Выбрать главу

Мы! Заключенные СССР. Нам он обязан. Перед нами в неоплатном долгу. Неизвестному по 58 должны быть всюду поставлены памятники. Если МВД старается замазать глаза «слетами», трибунами, на которых рабовладелец сидит рядом, с наполовину раскрепощенным рабом — мы не забыли жертв. Мы знаем, что каждая шпала — это погибший человек, угасшая жизнь. Мы все помнили смертность «контриков» на работах Котлас — Ухта — Печора — Воркута — Соликамск. Мы знаем, сколько наших, как снопы, полегло на Тайшетской трассе. Нет! Мы этого никогда не забудем.

Ни Маша — доярка, ни шахтер. Петро не чувствуют себя в своей тарелке на этой трибуне, сидя бок о бок с полковником ненавистного МВД. Он делает любезное лицо, пожимает Машину заскорузлую руку, а Маша вспоминает своего отца, раскулаченного, погибшего в Заполярье, братьев, сложивших головы во славу коммунизма, краснеет, пыжится и, кажется, вот-вот расплачется

Спец-персонал из начальства, натасканные «вольные» произносят на слетах громовые речи, клянутся, дают обещания, обязательства о «выполнении и перевыполнении», стараясь зажечь довольно инертную лагерную толпу.

Заигрывание с нами принимало иной раз просто утрированные, карикатурные формы.

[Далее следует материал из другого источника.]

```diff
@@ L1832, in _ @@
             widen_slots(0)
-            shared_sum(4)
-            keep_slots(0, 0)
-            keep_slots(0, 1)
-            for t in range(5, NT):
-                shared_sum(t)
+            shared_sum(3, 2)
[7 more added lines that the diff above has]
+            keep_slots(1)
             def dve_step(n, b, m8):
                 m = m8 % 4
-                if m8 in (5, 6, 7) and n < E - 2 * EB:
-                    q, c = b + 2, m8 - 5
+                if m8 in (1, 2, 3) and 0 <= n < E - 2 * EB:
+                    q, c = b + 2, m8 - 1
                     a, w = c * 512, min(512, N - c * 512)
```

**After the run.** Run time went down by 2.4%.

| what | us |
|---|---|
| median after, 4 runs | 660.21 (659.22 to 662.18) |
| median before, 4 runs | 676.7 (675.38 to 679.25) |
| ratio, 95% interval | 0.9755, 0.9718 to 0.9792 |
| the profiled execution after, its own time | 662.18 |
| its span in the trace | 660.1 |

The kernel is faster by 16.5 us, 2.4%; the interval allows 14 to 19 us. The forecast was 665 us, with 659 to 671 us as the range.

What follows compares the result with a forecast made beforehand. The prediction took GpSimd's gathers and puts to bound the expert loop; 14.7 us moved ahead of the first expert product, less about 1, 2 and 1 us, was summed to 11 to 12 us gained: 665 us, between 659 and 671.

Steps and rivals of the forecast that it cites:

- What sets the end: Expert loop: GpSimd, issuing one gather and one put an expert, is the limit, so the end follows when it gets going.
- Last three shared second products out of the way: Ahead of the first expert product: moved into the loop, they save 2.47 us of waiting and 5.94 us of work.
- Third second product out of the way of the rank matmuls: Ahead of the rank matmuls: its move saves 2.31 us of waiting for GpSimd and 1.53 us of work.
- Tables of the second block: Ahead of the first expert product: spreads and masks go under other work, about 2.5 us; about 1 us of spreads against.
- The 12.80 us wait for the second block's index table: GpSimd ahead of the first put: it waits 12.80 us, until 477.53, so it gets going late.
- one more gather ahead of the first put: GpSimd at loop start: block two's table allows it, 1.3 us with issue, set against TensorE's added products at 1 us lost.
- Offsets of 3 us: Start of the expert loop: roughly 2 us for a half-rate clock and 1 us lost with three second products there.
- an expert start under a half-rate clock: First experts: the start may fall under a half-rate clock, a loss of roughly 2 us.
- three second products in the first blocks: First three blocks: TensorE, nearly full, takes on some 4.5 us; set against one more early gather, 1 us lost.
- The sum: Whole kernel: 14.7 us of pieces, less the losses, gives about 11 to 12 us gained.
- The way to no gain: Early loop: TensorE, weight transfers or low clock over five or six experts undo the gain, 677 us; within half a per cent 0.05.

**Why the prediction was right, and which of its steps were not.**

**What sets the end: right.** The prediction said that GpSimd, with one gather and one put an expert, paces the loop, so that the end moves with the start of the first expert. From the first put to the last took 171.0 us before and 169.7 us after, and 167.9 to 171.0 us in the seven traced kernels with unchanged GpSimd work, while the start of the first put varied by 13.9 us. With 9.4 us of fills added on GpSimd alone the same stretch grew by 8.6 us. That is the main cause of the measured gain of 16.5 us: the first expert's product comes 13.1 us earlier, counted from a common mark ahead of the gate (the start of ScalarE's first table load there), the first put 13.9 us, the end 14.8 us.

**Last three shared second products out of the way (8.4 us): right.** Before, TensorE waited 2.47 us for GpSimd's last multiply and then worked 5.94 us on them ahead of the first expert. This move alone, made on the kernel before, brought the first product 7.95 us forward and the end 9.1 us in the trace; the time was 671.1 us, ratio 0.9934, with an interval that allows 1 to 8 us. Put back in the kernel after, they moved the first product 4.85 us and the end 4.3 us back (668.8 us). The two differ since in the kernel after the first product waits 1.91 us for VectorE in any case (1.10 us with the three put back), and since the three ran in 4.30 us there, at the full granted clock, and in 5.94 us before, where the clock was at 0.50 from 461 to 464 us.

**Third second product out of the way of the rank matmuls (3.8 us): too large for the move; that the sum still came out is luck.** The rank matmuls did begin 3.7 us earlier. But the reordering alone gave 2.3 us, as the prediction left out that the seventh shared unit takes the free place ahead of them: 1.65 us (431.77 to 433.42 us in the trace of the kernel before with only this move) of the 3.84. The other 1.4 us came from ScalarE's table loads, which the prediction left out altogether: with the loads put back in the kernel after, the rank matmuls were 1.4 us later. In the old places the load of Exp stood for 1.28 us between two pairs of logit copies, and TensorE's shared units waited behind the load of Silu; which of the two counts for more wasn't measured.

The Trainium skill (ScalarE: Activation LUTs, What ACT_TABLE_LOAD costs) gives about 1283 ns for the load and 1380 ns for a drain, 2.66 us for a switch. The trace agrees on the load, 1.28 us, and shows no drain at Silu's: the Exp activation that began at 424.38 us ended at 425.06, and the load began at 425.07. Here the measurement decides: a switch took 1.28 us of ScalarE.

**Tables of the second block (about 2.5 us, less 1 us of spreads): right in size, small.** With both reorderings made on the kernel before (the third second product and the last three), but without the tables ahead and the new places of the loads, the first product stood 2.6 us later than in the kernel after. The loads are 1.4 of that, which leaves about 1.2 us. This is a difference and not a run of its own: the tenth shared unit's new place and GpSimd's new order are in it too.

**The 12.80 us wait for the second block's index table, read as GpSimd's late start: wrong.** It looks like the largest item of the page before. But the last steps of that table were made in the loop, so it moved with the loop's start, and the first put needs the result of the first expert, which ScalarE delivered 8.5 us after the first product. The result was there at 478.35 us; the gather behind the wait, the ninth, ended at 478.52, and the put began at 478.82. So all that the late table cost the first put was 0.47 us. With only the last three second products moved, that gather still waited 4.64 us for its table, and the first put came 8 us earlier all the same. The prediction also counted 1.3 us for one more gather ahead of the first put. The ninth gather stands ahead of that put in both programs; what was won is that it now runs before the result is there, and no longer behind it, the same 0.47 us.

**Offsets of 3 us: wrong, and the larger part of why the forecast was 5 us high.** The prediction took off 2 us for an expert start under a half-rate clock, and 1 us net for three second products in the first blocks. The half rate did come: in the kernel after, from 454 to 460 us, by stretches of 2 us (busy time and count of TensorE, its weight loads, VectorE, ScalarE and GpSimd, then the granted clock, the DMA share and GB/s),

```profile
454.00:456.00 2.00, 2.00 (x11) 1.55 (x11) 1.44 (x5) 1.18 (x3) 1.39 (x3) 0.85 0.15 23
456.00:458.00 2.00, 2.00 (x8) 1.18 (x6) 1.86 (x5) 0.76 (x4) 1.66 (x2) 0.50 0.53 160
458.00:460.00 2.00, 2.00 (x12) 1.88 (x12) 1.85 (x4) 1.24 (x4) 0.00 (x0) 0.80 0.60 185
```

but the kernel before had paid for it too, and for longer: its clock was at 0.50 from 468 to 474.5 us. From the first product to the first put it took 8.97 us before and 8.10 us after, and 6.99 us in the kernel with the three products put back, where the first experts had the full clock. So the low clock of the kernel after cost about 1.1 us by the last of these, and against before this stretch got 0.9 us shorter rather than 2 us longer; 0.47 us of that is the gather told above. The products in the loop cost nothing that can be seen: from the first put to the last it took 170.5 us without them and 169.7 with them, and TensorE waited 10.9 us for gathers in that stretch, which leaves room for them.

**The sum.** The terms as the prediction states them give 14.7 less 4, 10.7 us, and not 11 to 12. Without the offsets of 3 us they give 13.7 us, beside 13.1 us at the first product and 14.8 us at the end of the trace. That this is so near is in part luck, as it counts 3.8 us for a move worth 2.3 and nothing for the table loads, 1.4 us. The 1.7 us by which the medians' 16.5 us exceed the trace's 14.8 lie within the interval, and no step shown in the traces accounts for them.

Начальство каялось в своих ошибках, критиковало свою работу, посыпало пеплом главу за прошлое, любезно махало руками, как на пустяк, на критику работы или поведения лагерников, если такая бывала. Их речи кончаюсь обычно словами:

— Видите, граждане, мы — люди, и нам свойственно ошибаться, мы это не скрываем и от всего сердца желаем исправить то, что не годится!

Маска. Маска на лице по заказу из Москвы. Маска с раз навсегда сделанной сладкой улыбкой. А два года тому назад? — Гад! Фашист! Контра преступная! По врагам народа — очередь из автоматов.

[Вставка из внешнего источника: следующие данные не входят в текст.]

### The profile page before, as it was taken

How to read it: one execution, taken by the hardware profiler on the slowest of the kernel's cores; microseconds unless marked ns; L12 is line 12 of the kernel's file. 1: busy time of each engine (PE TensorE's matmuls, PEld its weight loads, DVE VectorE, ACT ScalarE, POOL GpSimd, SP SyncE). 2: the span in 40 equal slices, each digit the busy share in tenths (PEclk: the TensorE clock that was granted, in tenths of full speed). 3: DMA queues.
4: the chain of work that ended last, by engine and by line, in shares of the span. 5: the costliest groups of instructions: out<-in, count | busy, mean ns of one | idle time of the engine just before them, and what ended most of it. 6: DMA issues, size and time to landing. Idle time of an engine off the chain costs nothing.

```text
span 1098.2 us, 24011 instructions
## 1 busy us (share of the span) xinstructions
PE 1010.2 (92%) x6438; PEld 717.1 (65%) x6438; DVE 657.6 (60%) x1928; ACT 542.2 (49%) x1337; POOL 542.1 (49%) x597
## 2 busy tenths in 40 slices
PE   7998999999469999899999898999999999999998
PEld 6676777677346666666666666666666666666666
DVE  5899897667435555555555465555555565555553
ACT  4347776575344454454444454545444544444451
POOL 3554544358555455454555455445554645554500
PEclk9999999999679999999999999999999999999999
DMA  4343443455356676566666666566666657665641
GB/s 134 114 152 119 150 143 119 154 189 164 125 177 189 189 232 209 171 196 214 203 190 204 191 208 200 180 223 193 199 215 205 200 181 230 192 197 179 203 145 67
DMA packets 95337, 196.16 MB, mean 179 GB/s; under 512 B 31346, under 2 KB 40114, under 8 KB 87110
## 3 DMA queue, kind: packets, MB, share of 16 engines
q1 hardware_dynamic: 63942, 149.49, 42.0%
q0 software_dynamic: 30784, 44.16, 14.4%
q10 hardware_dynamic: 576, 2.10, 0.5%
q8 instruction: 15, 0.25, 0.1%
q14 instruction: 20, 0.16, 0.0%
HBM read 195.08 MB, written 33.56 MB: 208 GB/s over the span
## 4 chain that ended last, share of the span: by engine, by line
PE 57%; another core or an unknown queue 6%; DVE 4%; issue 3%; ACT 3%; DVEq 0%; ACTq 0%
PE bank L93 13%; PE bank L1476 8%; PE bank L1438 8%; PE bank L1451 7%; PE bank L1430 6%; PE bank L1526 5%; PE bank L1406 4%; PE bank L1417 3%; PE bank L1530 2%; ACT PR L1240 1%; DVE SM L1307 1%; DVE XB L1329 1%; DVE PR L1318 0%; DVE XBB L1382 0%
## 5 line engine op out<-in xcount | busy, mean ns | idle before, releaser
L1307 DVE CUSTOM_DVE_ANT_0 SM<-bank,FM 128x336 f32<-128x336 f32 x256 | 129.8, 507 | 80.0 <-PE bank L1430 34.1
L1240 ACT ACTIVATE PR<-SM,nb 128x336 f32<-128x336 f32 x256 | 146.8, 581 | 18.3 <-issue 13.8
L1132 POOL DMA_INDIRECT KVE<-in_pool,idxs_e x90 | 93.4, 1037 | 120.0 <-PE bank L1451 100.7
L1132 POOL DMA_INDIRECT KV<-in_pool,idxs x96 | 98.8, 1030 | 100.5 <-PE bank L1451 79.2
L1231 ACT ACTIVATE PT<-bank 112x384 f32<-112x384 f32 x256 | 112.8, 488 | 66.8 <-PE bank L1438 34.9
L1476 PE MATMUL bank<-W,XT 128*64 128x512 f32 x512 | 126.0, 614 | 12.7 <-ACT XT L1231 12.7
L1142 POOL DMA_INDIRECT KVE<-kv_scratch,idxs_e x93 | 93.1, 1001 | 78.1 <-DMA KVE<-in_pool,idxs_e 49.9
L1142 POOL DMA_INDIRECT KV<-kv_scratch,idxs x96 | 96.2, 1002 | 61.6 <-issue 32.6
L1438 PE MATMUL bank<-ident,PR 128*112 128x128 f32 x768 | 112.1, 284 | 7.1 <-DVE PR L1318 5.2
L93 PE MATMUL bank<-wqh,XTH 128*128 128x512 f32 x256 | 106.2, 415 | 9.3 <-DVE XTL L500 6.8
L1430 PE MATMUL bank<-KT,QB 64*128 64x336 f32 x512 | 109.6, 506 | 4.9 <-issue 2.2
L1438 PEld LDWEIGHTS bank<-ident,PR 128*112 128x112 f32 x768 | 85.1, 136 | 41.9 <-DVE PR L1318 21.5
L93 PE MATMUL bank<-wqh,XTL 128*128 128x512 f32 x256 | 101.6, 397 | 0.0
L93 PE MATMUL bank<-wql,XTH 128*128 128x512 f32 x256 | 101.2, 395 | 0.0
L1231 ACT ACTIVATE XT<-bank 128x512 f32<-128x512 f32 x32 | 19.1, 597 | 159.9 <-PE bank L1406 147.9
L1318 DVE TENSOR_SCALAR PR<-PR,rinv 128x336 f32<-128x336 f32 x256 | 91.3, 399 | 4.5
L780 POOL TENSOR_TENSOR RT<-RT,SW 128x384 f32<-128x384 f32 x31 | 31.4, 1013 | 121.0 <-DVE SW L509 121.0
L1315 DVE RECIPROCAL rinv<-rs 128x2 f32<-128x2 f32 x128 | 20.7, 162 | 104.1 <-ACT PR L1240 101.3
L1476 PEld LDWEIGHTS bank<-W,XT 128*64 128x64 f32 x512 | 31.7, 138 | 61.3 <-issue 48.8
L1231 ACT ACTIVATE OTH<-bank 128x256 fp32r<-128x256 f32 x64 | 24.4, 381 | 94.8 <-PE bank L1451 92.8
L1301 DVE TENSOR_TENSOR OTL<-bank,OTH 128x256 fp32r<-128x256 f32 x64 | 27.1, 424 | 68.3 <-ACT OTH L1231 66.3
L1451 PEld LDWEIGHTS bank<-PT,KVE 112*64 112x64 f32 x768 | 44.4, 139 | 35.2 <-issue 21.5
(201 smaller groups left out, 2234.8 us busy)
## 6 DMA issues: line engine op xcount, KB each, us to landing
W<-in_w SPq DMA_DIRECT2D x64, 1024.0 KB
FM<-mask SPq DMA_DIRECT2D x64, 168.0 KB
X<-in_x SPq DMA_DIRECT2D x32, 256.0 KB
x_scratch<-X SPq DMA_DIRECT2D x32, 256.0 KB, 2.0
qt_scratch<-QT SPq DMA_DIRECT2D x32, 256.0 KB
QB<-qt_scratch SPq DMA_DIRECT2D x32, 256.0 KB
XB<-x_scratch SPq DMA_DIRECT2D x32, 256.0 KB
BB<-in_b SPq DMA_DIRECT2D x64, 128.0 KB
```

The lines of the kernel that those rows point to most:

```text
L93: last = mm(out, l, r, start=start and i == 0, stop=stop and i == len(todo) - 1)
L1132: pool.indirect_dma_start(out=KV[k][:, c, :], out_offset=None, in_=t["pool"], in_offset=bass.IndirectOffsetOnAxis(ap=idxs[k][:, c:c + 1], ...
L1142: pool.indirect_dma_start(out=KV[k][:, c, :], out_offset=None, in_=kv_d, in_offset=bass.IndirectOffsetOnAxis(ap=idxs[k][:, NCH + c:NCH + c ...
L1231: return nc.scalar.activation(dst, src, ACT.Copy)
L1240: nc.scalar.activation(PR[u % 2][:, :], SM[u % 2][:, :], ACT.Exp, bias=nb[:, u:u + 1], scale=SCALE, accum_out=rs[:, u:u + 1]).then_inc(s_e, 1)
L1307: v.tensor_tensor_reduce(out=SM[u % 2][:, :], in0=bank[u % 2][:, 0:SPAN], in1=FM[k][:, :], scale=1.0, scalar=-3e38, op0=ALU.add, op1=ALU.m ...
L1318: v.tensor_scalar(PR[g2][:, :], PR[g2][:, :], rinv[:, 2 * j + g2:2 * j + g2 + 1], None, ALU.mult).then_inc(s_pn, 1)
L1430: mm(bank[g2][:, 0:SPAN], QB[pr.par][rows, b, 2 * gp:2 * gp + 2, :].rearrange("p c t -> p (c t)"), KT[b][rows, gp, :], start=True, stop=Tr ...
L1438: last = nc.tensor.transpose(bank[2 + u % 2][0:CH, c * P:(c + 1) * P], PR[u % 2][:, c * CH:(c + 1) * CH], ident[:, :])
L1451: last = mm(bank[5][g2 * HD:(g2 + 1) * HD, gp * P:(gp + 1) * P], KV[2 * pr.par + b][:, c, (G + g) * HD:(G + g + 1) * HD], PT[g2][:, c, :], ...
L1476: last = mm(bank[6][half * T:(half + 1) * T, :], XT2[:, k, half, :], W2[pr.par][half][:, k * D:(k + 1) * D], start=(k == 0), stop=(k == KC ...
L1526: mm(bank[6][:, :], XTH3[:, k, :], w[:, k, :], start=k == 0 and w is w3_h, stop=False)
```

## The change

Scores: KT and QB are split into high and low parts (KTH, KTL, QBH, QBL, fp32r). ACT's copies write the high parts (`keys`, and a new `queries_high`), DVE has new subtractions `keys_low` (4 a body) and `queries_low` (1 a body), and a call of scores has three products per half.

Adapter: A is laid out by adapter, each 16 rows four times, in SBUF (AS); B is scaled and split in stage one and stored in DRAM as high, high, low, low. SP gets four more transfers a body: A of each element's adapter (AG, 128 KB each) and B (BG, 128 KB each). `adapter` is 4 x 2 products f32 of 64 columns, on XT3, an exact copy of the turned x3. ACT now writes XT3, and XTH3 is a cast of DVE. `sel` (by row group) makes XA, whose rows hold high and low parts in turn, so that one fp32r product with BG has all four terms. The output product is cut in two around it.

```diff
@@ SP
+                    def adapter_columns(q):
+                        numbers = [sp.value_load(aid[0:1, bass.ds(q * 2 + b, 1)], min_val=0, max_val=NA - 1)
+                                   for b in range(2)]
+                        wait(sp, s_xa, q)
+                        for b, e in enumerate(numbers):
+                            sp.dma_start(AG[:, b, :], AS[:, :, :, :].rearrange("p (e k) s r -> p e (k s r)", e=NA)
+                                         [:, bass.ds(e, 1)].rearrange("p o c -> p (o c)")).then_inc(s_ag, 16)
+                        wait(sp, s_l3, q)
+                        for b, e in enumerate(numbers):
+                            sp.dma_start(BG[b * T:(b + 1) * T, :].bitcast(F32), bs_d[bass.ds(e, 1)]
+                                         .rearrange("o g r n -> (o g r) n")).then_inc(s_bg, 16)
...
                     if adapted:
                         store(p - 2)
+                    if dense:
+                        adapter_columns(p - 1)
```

Нет! Мы этого не забыли, но обстоятельства заставляли и нас «сосуществовать».

Помню, на одном слете наш начальник Управления, полковник МВД, с весьма, в наших понятиях, подмоченной репутацией, теперь из волка превратившийся в овечку, «для сближения и знакомства» рассказал с трибуны такой случай: Оказывается, в 1955 году (т. е. тогда, когда он нам рассказывал) в одном из наших лагерей произошла забастовка. Как он говорил, затеяли ее «бандиты» и подговорили остальных. Он смело поехал туда, без сопровождения, без охраны, и вызвал к себе одного из вожаков. Человек пришел настороженный, суровый, готовый на все.

— Он меня испугался, продолжал полковник. — Но теперь МВД действует иными методами. Зачем кричать? Зачем грубить? Я предложил ему сесть, закурить и поговорил с ним, как человек с человеком. Узнал его подноготную. Он был простым солдатом, заблудшим в военные дни, по простоте душевной, зла не мысля, попавший в ряды власовцев! Бандитам и блатным он не был, но после осуждения, когда попал в первый лагерь, на него налетели лагерные воры и убийцы, стали стягивать с него немецкую форму и кричать: «Держи вора и убийцу!» Парень он быт сильный. Избил воров, а одного так хлопнул, что тот умер. МВД послало его в штрафную бригаду, прибавив к личному делу характеристику «фашист, убийца и склонен к бунту».

— На основании этого идиотского (примечания одного из бериевских опричников) несчастного парня гоняли из штрафной колонны в штрафную. Ничего, кроме «строгих наручников», подвешивания, побоев и изоляторов он не видел. Конечно, озверел, да кто бы на его месте и не озверел, граждане! Выслушал его и пообещал по-человечески уладить дело! Мы, МВД, ничего с прежними преступными методами общего иметь не желаем! Из него еще можно сделать человека. Вот я и убрал его из того лагеря, перевел в новую среду, дал хорошую работу, делаю все, что могу, для его освобождения и надеюсь, что он станет полезным членом нашей здоровой, связанной общей любовью советской семьи!

Рассказ был передан в патетическом тоне, сопровождался драматическими жестами, иллюстрирующими и побои (взмахи рук!) и стальные «самостягивающиеся» наручники (он сжимал пальцами одной руки запястье другой, корча лицо, как от невыносимой боли), можно сказать «подвешивался», и нам было ясно, что он не раз присутствовал при подобных «сценках лагерного быта», да и сам принимал в них участие. Речь его покрыли очень жидкие аплодисменты. У нас был мрак на душе. Не верили, чтобы несчастный власовец забыл все, через что он прошел. Если и призабудется, то не скоро, но примирения и прощения не будет.